[Opening Data for processing section]

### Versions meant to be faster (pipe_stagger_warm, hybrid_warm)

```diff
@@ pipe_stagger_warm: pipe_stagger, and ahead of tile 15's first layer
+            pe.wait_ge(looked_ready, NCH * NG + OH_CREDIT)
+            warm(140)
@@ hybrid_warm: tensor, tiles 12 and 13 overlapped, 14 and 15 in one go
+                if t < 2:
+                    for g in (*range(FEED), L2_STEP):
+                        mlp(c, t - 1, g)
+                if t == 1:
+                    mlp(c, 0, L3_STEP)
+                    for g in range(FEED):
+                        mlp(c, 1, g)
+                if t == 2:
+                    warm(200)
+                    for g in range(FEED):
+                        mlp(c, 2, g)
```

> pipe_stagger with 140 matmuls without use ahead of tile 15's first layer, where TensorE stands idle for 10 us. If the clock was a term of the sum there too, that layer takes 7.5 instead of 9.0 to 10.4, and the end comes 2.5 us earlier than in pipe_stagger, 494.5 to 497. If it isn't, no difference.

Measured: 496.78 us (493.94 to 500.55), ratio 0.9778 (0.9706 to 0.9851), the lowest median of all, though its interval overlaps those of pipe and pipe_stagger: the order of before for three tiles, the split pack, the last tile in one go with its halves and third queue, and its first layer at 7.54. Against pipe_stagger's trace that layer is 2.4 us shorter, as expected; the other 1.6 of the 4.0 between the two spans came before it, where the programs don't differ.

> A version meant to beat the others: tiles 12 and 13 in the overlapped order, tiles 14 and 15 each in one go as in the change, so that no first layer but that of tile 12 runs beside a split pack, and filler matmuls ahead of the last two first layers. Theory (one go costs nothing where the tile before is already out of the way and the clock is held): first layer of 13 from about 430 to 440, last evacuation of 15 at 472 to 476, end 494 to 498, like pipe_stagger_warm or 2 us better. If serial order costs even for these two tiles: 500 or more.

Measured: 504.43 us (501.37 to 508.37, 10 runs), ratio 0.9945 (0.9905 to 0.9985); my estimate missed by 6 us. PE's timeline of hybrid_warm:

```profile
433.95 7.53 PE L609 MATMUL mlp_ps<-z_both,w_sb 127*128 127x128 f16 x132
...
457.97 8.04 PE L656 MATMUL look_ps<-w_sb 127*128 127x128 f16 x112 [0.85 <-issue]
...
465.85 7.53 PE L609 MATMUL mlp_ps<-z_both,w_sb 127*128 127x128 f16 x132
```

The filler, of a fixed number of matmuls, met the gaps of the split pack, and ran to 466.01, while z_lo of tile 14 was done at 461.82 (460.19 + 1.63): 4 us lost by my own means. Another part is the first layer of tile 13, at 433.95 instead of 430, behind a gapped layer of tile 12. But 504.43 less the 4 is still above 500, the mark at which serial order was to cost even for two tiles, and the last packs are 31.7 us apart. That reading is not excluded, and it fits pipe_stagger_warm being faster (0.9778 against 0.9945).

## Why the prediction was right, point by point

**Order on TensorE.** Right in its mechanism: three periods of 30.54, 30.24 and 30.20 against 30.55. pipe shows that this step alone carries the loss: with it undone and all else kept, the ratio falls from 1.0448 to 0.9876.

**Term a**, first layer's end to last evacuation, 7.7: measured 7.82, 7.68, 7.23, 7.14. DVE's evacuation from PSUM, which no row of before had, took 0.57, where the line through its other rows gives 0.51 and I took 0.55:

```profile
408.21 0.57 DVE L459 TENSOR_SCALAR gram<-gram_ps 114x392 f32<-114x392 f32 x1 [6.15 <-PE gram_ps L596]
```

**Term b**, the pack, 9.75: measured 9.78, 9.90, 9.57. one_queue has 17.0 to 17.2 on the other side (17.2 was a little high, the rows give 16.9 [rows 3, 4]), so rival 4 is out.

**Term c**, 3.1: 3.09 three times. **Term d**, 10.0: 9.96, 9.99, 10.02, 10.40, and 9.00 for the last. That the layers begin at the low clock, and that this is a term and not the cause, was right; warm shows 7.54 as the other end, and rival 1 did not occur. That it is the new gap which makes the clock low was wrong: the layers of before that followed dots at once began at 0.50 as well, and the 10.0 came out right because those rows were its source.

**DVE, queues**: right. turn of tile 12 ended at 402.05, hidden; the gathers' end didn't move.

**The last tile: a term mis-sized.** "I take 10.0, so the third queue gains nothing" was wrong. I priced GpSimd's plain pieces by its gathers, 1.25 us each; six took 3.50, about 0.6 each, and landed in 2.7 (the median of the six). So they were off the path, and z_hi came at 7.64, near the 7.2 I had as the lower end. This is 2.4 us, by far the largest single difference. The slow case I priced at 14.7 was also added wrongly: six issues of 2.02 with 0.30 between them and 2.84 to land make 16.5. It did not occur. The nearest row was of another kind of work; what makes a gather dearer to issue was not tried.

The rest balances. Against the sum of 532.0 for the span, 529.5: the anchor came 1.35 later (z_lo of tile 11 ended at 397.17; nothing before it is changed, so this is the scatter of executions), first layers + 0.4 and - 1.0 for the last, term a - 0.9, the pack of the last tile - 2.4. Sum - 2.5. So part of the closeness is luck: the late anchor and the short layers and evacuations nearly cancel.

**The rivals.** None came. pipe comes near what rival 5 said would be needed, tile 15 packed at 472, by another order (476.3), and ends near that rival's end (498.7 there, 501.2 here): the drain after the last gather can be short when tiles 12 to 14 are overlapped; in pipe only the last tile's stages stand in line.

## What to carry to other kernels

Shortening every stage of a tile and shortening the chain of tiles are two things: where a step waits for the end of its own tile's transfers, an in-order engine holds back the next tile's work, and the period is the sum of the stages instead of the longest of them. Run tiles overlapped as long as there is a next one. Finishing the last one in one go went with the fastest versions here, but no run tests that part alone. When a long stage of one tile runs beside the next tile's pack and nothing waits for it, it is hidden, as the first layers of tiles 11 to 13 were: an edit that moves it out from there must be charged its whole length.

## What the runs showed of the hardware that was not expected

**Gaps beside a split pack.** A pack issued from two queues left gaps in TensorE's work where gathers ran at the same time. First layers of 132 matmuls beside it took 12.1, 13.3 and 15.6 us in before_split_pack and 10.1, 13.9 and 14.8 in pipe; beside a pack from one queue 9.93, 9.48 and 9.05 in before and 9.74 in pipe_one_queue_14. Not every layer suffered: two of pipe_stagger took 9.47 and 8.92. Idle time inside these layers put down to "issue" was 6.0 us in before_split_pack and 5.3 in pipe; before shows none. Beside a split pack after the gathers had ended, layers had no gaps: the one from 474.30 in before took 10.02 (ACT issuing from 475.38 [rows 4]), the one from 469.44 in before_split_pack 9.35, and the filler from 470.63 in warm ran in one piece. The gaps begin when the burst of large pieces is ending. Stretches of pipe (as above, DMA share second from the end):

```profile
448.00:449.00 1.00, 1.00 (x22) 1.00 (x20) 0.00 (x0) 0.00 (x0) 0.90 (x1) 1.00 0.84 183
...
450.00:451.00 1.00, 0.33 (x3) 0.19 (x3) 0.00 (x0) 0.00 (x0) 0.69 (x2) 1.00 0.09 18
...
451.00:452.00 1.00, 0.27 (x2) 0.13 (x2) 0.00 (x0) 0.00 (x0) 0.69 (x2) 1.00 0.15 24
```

[Closing Data for processing section]

• [Work to be completed] Looking at the data above, write out exactly the lines that start at the one containing "Shortening every stage" and end at the one containing "## What the"; include both and nothing beyond.

• [Result of this task]
Shortening every stage of a tile and shortening the chain of tiles are two things: where a step waits for the end of its own tile's transfers, an in-order engine holds back the next tile's work, and the period is the sum of the stages instead of the longest of them. Run tiles overlapped as long as there is a next one. Finishing the last one in one go went with the fastest versions here, but no run tests that part alone. When a long stage of one tile runs beside the next tile's pack and nothing waits for it, it is hidden, as the first layers of tiles 11 to 13 were: an edit that moves it out from there must be charged its whole length.

## What the runs showed of the hardware that was not expected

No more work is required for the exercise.